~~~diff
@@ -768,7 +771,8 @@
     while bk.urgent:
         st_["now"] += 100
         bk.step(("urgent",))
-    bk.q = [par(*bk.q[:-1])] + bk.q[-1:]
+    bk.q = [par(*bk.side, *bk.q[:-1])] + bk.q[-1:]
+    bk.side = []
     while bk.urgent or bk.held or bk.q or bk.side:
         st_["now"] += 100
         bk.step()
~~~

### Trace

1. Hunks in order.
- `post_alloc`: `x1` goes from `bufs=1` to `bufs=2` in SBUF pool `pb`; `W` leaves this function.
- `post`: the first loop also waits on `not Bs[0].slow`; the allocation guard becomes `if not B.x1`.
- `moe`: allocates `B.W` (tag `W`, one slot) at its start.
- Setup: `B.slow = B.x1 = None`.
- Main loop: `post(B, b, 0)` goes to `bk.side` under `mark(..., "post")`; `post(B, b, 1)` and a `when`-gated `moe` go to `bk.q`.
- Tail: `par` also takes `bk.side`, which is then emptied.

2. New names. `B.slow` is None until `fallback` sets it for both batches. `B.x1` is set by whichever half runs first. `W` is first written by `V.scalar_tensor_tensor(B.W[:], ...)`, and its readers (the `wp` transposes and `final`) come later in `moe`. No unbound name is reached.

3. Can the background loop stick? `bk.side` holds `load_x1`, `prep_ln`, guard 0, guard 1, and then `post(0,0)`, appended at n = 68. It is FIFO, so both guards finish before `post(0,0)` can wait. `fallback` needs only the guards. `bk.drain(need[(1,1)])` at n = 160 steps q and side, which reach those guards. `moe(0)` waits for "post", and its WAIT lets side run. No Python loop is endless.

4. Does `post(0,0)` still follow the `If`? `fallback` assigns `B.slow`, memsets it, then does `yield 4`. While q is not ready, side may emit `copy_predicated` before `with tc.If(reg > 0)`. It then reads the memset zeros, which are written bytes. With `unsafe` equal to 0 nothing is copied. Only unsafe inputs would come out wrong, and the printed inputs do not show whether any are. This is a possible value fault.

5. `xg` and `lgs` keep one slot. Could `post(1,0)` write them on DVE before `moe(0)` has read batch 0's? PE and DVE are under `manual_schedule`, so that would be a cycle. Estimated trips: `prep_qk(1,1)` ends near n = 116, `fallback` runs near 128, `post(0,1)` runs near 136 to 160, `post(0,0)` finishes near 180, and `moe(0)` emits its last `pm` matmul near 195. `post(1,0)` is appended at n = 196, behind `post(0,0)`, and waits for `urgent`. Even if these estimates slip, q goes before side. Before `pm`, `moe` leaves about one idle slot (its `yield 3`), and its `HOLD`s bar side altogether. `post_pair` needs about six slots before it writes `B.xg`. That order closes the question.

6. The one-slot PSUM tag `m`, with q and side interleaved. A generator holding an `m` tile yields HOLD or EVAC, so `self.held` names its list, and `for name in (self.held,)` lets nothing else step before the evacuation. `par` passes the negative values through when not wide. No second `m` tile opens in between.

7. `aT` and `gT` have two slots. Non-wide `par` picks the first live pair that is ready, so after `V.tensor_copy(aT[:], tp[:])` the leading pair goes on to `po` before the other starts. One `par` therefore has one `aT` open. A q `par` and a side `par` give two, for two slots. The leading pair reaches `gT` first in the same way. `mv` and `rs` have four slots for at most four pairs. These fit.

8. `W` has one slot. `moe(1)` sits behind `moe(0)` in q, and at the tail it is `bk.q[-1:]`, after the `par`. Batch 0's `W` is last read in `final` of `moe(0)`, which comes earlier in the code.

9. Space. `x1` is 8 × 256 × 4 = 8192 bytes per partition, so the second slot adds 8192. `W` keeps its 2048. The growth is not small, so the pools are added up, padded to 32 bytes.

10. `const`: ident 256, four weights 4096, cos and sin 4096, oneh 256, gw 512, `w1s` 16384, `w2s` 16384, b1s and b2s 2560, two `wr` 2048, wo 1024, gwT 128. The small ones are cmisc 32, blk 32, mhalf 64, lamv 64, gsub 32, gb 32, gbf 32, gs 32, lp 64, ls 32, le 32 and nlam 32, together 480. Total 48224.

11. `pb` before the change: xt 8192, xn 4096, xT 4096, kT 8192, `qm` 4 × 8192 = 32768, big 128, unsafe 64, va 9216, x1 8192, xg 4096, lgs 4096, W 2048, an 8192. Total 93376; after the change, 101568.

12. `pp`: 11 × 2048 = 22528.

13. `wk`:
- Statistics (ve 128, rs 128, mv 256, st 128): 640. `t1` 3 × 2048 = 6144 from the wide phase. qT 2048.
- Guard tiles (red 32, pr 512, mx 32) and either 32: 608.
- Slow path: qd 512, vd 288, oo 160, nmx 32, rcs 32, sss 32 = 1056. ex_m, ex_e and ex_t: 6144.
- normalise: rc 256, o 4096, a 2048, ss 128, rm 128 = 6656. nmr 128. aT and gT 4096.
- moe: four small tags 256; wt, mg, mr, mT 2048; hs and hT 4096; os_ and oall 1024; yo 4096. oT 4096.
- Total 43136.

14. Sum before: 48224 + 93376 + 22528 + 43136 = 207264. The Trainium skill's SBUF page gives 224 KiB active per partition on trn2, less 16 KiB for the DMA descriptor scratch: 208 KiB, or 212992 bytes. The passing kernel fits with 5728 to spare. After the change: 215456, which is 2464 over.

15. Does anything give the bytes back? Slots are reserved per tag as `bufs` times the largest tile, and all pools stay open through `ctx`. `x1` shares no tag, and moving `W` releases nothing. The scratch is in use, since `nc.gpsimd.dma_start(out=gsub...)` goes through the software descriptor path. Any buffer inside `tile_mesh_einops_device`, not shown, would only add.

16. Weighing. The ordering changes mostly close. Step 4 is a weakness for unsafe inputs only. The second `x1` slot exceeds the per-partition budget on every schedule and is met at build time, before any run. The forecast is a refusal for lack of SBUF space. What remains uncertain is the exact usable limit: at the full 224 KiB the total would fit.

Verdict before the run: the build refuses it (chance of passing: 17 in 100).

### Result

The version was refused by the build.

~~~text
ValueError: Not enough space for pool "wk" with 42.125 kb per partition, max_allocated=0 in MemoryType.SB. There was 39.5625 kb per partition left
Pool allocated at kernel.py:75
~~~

Problem to work on:
Which lines of the listing contain the string "through"? Copy every one of them.

Your solution:
6. The one-slot PSUM tag `m`, with q and side interleaved. A generator holding an `m` tile yields HOLD or EVAC, so `self.held` names its list, and `for name in (self.held,)` lets nothing else step before the evacuation. `par` passes the negative values through when not wide. No second `m` tile opens in between.
15. Does anything give the bytes back? Slots are reserved per tag as `bufs` times the largest tile, and all pools stay open through `ctx`. `x1` shares no tag, and moving `W` releases nothing. The scratch is in use, since `nc.gpsimd.dma_start(out=gsub...)` goes through the software descriptor path. Any buffer inside `tile_mesh_einops_device`, not shown, would only add.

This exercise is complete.